Could you restate word for word every line of the records below, from the first one to the one holding "2. Counts. USES"?

---- RECORDS FOR THE EXERCISE

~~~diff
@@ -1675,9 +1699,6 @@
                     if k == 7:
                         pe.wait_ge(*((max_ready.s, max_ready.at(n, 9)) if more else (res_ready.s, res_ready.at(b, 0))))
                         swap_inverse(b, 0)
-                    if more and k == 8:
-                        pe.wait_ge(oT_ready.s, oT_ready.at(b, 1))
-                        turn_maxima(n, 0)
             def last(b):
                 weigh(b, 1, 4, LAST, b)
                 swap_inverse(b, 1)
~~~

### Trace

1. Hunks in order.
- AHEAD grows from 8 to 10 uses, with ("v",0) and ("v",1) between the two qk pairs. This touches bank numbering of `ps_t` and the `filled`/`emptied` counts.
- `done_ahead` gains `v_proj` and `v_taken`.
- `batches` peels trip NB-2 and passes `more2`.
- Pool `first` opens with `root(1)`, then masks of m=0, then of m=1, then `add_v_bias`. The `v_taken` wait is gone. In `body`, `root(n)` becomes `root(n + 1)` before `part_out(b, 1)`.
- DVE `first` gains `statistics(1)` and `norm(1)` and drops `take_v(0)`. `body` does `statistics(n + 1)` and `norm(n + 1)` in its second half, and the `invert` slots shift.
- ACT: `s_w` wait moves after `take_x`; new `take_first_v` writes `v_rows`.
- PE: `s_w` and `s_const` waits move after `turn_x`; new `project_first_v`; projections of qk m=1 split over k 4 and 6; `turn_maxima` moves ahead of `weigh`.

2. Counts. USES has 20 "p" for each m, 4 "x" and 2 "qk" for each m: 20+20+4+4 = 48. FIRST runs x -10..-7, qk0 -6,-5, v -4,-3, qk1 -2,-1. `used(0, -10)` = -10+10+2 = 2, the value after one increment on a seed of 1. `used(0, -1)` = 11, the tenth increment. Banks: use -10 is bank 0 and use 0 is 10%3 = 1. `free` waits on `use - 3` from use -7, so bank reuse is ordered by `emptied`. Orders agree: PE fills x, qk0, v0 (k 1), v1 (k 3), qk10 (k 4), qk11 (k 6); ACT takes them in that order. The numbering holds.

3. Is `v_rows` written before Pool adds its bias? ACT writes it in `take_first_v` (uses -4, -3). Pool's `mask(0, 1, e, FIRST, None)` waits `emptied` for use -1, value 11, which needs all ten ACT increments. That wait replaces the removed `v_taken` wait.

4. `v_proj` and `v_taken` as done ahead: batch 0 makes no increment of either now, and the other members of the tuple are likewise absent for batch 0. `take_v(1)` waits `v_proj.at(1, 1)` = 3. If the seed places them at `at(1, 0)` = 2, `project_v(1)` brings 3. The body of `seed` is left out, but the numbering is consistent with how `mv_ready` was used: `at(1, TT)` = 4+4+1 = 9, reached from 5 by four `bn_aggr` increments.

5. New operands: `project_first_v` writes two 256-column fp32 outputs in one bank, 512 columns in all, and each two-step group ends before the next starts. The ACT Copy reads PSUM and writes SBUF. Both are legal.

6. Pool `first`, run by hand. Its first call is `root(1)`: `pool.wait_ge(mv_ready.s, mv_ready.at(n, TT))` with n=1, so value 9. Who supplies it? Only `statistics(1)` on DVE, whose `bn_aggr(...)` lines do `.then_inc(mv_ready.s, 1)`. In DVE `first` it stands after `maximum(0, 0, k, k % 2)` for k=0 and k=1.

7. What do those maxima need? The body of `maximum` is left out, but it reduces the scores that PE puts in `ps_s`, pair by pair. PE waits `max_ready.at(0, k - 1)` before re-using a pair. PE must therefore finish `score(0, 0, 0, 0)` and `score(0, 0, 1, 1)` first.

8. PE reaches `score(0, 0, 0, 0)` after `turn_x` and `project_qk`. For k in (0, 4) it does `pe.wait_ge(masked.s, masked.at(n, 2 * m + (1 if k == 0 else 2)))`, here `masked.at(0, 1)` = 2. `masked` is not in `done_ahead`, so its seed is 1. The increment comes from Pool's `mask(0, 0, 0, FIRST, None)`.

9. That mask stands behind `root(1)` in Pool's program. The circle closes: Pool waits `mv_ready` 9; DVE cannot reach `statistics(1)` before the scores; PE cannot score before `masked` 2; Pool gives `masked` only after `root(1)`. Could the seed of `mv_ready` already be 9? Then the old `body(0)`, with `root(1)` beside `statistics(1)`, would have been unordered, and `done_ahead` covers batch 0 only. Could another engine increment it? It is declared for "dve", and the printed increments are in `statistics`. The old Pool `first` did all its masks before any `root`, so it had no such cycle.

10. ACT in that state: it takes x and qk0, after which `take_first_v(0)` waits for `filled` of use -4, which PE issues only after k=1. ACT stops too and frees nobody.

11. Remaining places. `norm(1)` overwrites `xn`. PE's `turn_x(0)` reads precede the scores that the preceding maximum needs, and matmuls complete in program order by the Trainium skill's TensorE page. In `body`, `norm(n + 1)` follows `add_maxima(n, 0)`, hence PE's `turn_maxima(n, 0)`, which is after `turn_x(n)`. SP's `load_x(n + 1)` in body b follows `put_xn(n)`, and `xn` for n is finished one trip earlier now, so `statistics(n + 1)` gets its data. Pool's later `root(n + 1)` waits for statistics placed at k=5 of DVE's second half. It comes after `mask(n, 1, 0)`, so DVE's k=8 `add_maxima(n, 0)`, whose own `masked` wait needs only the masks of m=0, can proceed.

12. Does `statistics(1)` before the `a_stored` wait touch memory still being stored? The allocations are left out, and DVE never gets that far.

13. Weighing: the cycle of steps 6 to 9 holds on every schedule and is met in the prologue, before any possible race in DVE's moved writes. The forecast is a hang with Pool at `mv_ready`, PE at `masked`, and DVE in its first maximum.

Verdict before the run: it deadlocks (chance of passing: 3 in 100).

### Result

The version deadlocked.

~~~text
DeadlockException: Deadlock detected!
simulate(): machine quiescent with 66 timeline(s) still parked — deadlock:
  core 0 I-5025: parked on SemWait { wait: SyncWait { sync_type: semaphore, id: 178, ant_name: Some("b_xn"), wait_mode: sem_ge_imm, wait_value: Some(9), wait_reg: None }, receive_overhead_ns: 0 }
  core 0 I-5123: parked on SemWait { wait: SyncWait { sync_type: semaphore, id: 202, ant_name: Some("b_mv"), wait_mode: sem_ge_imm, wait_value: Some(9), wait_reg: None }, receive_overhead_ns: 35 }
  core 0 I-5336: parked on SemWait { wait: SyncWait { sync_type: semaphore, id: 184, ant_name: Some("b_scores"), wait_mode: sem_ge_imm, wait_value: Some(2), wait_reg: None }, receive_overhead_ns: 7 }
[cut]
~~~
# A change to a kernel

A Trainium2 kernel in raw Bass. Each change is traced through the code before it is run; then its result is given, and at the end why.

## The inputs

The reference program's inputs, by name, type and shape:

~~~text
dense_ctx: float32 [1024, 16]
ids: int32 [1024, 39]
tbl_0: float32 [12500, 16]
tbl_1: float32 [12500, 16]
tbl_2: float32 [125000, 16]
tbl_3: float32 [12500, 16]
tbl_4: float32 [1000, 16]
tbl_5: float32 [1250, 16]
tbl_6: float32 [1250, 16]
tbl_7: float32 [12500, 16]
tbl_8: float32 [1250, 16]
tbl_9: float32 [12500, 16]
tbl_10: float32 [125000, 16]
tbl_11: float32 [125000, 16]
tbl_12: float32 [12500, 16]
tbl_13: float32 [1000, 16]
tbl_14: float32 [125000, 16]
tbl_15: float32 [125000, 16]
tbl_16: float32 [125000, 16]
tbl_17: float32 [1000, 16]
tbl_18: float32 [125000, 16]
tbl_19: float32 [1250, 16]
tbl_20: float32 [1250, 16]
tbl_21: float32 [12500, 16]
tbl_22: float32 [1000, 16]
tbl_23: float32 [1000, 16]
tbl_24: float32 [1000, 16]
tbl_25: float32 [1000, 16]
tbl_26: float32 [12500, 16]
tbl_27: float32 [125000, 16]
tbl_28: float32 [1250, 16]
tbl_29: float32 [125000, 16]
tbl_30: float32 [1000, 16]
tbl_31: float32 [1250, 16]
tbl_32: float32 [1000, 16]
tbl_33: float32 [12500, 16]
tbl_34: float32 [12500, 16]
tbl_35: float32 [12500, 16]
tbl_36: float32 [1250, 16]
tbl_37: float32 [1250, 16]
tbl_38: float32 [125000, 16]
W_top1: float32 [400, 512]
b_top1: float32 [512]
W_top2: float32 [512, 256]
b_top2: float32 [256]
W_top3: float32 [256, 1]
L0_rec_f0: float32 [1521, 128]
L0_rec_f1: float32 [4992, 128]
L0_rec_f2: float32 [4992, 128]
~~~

--------

__EXERCISE RESPONSE__
~~~diff
@@ -1675,9 +1699,6 @@
                     if k == 7:
                         pe.wait_ge(*((max_ready.s, max_ready.at(n, 9)) if more else (res_ready.s, res_ready.at(b, 0))))
                         swap_inverse(b, 0)
-                    if more and k == 8:
-                        pe.wait_ge(oT_ready.s, oT_ready.at(b, 1))
-                        turn_maxima(n, 0)
             def last(b):
                 weigh(b, 1, 4, LAST, b)
                 swap_inverse(b, 1)
~~~

### Trace

1. Hunks in order.
- AHEAD grows from 8 to 10 uses, with ("v",0) and ("v",1) between the two qk pairs. This touches bank numbering of `ps_t` and the `filled`/`emptied` counts.
- `done_ahead` gains `v_proj` and `v_taken`.
- `batches` peels trip NB-2 and passes `more2`.
- Pool `first` opens with `root(1)`, then masks of m=0, then of m=1, then `add_v_bias`. The `v_taken` wait is gone. In `body`, `root(n)` becomes `root(n + 1)` before `part_out(b, 1)`.
- DVE `first` gains `statistics(1)` and `norm(1)` and drops `take_v(0)`. `body` does `statistics(n + 1)` and `norm(n + 1)` in its second half, and the `invert` slots shift.
- ACT: `s_w` wait moves after `take_x`; new `take_first_v` writes `v_rows`.
- PE: `s_w` and `s_const` waits move after `turn_x`; new `project_first_v`; projections of qk m=1 split over k 4 and 6; `turn_maxima` moves ahead of `weigh`.

2. Counts. USES has 20 "p" for each m, 4 "x" and 2 "qk" for each m: 20+20+4+4 = 48. FIRST runs x -10..-7, qk0 -6,-5, v -4,-3, qk1 -2,-1. `used(0, -10)` = -10+10+2 = 2, the value after one increment on a seed of 1. `used(0, -1)` = 11, the tenth increment. Banks: use -10 is bank 0 and use 0 is 10%3 = 1. `free` waits on `use - 3` from use -7, so bank reuse is ordered by `emptied`. Orders agree: PE fills x, qk0, v0 (k 1), v1 (k 3), qk10 (k 4), qk11 (k 6); ACT takes them in that order. The numbering holds.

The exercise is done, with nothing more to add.